Georgia Politics, Campaigns and Elections for July 2, 2015


Georgia Politics, Campaigns and Elections for July 2, 2015

On July 2, 1776, the Second Continental Congress adopted a resolution by Richard Henry Lee (father of Robert E. Lee) calling for independence from Britain. The delegations of twelve colonies voted in favor, while New York’s abstained, not knowing how their constituents would wish them to vote.

On July 2, 1826, representatives from Georgia and Alabama met to begin surveying the border between the two.

On July 2, 1861, Georgia voters approved a new state Constitution, which had been adopted by the state’s Secession Convention.

July 2, 1863 saw day 2 of the Battle of Gettysburg, with Lee’s Army of Northern Virginia attacking Meade’s Army of the Potomac.

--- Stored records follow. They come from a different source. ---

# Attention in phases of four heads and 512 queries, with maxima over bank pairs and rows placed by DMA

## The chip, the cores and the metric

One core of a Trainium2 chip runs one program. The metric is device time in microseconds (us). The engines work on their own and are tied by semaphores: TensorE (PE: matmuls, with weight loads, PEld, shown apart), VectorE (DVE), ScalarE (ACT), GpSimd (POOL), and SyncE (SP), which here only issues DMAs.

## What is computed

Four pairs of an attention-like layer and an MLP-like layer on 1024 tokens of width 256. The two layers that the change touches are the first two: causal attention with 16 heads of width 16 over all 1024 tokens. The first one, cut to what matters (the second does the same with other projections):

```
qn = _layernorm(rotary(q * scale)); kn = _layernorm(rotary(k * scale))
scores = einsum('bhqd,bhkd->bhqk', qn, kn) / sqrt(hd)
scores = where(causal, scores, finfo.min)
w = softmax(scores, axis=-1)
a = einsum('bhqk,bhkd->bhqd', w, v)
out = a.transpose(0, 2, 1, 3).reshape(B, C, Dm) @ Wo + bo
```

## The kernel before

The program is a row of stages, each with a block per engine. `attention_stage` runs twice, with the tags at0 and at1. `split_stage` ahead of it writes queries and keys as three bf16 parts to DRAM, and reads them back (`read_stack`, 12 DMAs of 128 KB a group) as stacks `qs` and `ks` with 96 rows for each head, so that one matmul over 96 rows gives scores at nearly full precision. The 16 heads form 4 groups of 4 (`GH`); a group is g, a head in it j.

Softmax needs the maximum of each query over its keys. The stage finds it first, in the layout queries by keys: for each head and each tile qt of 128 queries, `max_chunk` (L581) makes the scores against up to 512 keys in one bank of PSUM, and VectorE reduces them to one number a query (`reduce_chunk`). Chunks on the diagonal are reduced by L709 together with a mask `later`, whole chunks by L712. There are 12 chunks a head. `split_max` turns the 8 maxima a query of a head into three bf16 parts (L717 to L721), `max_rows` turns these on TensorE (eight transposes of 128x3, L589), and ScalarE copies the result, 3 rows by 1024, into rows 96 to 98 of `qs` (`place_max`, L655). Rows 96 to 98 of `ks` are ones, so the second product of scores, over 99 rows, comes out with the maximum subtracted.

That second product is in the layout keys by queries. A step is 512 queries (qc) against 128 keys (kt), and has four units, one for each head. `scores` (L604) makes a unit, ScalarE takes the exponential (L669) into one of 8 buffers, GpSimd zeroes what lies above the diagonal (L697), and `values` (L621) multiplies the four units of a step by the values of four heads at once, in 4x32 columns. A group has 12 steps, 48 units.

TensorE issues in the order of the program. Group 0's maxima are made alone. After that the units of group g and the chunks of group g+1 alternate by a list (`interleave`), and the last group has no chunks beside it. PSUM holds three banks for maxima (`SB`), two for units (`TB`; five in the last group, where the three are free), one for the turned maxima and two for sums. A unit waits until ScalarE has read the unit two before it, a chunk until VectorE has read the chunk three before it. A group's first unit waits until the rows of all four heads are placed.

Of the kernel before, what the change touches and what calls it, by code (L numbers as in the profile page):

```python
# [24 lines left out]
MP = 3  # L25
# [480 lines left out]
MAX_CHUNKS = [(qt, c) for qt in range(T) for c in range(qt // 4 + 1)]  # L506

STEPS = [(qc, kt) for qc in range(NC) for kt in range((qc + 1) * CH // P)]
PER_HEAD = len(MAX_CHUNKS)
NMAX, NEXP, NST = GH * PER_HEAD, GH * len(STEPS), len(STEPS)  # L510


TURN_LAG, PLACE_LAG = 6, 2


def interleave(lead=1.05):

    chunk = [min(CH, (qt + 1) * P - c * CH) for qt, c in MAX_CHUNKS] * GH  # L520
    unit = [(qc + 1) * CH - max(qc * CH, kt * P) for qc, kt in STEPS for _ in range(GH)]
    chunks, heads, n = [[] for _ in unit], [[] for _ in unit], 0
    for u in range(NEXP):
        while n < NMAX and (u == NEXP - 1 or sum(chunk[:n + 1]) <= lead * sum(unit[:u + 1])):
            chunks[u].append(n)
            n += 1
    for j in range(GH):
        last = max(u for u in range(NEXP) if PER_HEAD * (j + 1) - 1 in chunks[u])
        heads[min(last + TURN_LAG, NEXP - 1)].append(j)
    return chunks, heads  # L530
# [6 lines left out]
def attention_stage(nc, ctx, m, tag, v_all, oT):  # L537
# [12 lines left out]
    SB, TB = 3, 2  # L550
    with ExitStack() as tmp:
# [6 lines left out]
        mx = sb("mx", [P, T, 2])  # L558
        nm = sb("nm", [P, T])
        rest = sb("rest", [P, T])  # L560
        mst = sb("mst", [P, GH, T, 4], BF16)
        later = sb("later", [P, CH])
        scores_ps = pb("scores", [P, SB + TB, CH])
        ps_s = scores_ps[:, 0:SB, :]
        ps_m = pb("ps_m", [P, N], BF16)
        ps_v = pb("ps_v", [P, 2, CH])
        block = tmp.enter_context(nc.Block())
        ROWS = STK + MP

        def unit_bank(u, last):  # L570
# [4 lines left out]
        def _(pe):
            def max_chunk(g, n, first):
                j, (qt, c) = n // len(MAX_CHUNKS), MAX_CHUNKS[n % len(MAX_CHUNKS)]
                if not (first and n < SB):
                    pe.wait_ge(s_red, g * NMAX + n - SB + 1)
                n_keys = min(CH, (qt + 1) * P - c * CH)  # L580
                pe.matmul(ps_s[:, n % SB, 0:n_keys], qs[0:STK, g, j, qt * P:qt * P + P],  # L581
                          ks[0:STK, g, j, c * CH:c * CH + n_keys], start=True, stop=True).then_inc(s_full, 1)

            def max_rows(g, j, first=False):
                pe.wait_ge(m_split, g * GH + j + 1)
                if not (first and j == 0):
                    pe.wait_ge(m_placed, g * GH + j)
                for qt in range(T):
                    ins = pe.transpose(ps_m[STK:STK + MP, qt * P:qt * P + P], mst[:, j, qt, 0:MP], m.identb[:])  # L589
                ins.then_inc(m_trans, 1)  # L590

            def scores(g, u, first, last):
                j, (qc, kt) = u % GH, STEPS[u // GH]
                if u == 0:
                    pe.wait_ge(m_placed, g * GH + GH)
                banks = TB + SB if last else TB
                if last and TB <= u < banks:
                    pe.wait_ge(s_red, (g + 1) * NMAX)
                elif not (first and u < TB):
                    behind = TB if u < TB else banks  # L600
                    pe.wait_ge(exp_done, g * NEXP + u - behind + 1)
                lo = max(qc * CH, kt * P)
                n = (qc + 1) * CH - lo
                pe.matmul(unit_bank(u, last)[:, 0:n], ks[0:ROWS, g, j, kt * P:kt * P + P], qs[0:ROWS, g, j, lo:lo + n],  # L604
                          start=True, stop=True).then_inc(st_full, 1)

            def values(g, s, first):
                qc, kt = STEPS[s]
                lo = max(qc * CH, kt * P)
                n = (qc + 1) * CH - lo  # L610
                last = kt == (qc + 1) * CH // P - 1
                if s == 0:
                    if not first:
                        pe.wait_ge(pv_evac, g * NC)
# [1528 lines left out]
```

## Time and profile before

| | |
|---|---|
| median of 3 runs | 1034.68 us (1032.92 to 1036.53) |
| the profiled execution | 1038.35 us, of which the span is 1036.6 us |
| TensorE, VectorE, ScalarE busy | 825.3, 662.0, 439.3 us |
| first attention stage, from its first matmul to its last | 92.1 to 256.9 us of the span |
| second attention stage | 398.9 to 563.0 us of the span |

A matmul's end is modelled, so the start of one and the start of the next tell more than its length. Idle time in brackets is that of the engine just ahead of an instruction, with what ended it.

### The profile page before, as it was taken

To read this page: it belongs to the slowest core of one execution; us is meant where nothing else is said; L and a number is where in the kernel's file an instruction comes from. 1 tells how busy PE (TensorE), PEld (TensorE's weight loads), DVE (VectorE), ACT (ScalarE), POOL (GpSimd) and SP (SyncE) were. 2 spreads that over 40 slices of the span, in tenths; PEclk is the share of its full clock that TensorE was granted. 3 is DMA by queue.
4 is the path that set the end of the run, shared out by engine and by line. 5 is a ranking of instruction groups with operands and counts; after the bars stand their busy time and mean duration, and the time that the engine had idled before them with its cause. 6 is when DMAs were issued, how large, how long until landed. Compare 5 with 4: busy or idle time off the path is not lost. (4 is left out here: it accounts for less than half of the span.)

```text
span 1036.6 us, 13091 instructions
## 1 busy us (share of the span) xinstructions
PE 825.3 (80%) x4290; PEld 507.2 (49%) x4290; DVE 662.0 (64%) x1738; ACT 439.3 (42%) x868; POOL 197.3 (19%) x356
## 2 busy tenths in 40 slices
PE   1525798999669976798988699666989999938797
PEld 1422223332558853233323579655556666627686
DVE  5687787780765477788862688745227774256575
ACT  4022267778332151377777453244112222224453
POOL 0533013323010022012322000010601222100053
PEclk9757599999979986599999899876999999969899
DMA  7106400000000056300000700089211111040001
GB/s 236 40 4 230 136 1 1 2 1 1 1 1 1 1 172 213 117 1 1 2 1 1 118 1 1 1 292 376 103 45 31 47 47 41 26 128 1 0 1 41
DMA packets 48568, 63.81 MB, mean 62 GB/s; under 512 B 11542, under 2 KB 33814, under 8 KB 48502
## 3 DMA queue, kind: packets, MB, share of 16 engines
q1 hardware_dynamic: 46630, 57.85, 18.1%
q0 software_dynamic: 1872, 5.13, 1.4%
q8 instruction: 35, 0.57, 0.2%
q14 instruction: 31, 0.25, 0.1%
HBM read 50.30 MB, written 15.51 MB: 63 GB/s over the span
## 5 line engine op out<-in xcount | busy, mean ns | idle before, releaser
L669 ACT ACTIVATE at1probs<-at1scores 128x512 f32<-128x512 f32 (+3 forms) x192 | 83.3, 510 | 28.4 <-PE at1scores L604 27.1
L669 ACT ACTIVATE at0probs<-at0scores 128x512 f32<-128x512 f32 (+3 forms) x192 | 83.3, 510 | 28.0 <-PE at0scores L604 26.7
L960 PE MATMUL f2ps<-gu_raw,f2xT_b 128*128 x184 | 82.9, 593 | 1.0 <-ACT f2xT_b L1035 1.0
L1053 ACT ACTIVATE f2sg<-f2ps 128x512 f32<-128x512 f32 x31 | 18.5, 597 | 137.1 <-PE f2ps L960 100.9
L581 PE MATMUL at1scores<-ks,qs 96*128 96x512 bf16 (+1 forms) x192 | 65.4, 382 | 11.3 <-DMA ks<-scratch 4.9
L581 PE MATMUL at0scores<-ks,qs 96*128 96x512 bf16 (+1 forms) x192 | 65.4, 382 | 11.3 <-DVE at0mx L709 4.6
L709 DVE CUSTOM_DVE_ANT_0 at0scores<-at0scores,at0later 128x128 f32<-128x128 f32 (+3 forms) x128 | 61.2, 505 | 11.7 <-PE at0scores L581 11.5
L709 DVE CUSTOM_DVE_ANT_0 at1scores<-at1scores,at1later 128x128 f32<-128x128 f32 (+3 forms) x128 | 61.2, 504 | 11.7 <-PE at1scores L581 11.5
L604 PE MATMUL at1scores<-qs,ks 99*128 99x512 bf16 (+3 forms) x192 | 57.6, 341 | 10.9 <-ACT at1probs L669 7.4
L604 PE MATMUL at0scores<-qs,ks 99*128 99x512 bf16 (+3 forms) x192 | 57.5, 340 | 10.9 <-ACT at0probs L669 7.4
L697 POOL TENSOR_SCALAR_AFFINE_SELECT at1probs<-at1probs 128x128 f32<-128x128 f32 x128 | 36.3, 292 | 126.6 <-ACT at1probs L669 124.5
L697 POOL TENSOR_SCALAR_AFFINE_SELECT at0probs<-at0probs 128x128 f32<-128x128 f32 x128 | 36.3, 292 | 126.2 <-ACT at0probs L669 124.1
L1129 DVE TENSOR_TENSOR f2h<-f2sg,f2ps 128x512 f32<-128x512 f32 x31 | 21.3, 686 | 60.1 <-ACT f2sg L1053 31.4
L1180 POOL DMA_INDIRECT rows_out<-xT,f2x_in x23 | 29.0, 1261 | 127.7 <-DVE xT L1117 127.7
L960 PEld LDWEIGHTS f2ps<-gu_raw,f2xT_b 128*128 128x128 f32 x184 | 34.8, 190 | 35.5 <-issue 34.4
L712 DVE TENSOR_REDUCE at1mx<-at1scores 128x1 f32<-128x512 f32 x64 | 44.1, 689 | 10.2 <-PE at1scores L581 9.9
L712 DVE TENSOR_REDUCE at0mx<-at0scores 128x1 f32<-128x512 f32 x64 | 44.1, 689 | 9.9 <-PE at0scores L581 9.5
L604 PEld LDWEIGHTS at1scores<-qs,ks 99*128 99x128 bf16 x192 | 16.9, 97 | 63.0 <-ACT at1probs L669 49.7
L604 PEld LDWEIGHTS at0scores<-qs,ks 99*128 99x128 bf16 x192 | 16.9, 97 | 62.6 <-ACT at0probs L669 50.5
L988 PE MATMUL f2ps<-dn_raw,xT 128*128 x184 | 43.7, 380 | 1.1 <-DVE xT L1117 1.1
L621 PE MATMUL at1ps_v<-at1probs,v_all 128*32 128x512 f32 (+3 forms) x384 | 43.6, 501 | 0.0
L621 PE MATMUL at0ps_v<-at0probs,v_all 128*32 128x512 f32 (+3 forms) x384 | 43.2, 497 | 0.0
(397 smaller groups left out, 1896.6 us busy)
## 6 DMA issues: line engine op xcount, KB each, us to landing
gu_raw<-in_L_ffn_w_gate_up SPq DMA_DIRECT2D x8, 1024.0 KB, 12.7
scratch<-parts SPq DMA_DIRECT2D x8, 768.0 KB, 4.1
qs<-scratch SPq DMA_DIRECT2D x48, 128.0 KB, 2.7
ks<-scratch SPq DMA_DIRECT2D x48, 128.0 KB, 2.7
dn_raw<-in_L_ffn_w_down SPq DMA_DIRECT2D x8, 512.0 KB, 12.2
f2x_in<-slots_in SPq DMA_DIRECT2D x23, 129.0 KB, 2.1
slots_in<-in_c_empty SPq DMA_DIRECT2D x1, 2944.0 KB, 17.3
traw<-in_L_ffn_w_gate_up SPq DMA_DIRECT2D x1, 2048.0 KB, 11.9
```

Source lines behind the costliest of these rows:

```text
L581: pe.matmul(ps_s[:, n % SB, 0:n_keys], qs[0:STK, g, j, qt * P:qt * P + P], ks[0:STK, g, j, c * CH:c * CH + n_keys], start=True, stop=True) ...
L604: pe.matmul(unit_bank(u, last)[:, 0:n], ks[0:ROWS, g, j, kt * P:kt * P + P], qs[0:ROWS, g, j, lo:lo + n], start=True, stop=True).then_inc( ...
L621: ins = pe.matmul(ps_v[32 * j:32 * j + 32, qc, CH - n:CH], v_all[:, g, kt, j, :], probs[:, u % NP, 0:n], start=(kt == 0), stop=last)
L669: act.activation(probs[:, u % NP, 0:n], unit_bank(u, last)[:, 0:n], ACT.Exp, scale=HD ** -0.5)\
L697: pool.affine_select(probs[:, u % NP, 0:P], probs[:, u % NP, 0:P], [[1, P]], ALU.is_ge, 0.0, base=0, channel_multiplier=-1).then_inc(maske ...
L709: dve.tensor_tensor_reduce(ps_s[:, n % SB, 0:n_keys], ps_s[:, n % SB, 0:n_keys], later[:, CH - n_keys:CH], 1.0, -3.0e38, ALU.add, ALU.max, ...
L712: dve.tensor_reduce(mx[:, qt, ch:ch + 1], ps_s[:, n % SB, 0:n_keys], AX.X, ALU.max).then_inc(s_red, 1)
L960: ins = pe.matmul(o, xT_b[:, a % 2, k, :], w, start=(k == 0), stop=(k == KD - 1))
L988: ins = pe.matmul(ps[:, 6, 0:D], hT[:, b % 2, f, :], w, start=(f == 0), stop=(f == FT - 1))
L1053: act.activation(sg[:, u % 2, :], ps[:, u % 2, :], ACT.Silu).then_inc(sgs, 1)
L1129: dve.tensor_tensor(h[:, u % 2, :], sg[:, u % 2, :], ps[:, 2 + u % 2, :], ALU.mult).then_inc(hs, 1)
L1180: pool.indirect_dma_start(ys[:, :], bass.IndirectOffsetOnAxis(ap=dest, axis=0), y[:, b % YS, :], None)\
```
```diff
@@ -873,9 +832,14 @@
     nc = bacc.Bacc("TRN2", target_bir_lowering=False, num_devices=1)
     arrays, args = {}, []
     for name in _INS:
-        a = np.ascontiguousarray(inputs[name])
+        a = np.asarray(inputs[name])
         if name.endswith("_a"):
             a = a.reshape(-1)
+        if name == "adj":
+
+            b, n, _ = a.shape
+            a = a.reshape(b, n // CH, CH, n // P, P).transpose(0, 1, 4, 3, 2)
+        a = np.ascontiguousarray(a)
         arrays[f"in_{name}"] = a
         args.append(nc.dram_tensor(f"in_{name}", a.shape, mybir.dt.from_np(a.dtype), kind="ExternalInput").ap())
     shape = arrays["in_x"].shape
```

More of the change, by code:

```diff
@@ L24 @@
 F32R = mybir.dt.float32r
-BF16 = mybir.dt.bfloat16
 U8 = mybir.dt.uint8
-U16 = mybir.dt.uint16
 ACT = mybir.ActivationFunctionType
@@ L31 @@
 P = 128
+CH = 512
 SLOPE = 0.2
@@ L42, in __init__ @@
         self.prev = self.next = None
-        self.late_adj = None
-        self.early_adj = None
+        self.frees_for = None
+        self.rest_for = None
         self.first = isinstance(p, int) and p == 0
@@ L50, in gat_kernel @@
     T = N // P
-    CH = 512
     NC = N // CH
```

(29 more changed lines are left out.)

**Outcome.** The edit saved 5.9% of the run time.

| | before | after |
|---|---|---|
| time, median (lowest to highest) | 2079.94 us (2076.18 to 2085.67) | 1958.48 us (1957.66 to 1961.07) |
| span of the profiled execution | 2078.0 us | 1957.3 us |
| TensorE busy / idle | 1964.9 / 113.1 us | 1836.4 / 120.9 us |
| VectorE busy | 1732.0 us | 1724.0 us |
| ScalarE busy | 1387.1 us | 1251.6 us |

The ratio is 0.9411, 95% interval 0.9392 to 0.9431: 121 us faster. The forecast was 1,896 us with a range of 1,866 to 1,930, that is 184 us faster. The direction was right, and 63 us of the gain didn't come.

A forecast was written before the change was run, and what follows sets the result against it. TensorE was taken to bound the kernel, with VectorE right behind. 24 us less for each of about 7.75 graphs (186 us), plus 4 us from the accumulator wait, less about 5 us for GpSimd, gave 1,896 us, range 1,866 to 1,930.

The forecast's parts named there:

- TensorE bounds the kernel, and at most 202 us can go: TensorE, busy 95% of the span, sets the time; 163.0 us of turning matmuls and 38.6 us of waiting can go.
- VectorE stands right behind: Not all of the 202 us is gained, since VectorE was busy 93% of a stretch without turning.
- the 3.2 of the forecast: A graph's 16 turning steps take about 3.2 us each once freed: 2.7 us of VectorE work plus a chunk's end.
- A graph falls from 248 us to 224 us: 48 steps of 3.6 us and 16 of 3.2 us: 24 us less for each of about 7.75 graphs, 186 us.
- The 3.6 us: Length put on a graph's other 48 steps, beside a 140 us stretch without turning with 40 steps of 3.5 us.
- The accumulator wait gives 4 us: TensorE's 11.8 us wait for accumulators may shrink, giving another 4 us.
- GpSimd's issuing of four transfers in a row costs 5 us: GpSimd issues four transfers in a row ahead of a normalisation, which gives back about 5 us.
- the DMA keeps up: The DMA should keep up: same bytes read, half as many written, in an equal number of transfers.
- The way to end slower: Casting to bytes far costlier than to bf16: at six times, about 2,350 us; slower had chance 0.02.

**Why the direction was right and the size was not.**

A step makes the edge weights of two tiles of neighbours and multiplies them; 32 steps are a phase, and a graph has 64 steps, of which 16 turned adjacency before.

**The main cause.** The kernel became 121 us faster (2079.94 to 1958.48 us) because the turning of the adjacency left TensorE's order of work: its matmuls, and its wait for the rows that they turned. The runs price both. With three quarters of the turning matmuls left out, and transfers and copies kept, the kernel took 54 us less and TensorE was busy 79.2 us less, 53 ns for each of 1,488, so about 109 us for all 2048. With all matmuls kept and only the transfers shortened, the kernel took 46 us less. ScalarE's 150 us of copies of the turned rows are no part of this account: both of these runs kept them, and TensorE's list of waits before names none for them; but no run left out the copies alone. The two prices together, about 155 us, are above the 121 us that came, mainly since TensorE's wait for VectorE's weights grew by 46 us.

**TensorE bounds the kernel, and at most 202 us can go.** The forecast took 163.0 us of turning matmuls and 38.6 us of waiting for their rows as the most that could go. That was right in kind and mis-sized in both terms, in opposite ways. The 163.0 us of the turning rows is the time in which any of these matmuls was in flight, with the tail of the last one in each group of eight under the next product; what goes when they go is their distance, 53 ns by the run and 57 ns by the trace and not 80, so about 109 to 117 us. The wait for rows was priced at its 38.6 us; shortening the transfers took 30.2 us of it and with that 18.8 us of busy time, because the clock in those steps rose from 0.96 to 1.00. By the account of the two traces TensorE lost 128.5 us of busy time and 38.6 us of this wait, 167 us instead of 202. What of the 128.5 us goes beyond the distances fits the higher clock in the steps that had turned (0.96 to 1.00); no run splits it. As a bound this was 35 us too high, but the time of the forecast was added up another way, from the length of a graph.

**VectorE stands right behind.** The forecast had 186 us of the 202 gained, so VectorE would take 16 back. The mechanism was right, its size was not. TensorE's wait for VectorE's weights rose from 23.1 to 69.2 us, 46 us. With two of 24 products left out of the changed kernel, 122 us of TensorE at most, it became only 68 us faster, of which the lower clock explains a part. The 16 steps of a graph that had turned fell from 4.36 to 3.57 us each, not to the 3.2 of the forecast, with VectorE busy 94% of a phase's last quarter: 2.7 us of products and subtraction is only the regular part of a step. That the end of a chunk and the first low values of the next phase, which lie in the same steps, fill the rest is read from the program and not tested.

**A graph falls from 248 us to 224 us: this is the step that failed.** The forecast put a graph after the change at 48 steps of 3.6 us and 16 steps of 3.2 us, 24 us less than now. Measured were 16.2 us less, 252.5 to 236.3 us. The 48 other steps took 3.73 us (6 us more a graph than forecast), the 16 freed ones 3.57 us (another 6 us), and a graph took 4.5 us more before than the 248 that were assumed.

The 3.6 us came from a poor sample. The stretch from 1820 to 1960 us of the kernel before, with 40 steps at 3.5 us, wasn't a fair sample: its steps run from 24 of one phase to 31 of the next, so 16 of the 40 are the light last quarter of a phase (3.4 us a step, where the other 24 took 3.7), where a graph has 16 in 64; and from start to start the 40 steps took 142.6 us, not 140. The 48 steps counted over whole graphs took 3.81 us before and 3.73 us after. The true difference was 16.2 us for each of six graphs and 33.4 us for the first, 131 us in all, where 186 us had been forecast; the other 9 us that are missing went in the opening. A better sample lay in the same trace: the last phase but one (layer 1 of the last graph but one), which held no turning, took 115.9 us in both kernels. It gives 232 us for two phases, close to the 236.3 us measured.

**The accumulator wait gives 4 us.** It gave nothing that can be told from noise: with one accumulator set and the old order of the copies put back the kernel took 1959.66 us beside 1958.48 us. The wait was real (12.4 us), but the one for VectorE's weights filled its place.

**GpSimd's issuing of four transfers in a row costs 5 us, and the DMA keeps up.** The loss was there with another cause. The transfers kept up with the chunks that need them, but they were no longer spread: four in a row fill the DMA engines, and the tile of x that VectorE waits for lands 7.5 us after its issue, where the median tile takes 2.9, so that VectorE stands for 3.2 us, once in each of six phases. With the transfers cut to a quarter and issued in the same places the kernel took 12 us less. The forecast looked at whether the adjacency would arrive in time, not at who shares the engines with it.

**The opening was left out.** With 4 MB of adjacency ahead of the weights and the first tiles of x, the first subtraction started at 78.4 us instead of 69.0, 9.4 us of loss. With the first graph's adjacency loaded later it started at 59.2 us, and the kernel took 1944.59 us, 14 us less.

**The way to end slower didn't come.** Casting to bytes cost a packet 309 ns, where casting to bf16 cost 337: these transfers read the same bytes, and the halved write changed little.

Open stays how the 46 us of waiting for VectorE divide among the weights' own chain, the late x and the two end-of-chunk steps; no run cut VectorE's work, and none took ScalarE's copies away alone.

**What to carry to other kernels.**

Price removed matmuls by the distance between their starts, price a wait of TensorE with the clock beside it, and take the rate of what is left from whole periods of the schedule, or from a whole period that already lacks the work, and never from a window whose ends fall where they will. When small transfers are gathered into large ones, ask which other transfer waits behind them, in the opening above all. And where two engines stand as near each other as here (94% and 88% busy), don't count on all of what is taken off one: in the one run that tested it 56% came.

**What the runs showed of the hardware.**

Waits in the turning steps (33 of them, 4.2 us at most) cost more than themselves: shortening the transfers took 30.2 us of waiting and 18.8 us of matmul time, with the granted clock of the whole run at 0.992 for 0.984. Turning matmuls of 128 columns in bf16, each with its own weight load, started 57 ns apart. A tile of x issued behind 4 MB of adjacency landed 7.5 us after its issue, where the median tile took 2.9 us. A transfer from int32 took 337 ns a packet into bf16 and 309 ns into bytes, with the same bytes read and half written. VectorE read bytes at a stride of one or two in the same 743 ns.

On July 2, 1898, the first pot of delicious Brunswick Stew was made in Brunswick, Georgia. I think I’ll celebrate with a bowl for lunch today.

President Lyndon B. Johnson signed the Civil Rights Act of 1964 on July 2, 1864. Major provisions included outlawing discriminatory application of voting laws, prohibiting racial discrimination in public accomodations, allowing the Attorney General to join lawsuits against states operating segregated public schools, and prohibiting discrimination by state and local governments or agencies receiving federal funds.

Martin Luther King, Jr. was a witness to Johnson’s signature, standing behind the President in the Oval Office. Johnson presented King with one of the 72 pens used in signing the legislation.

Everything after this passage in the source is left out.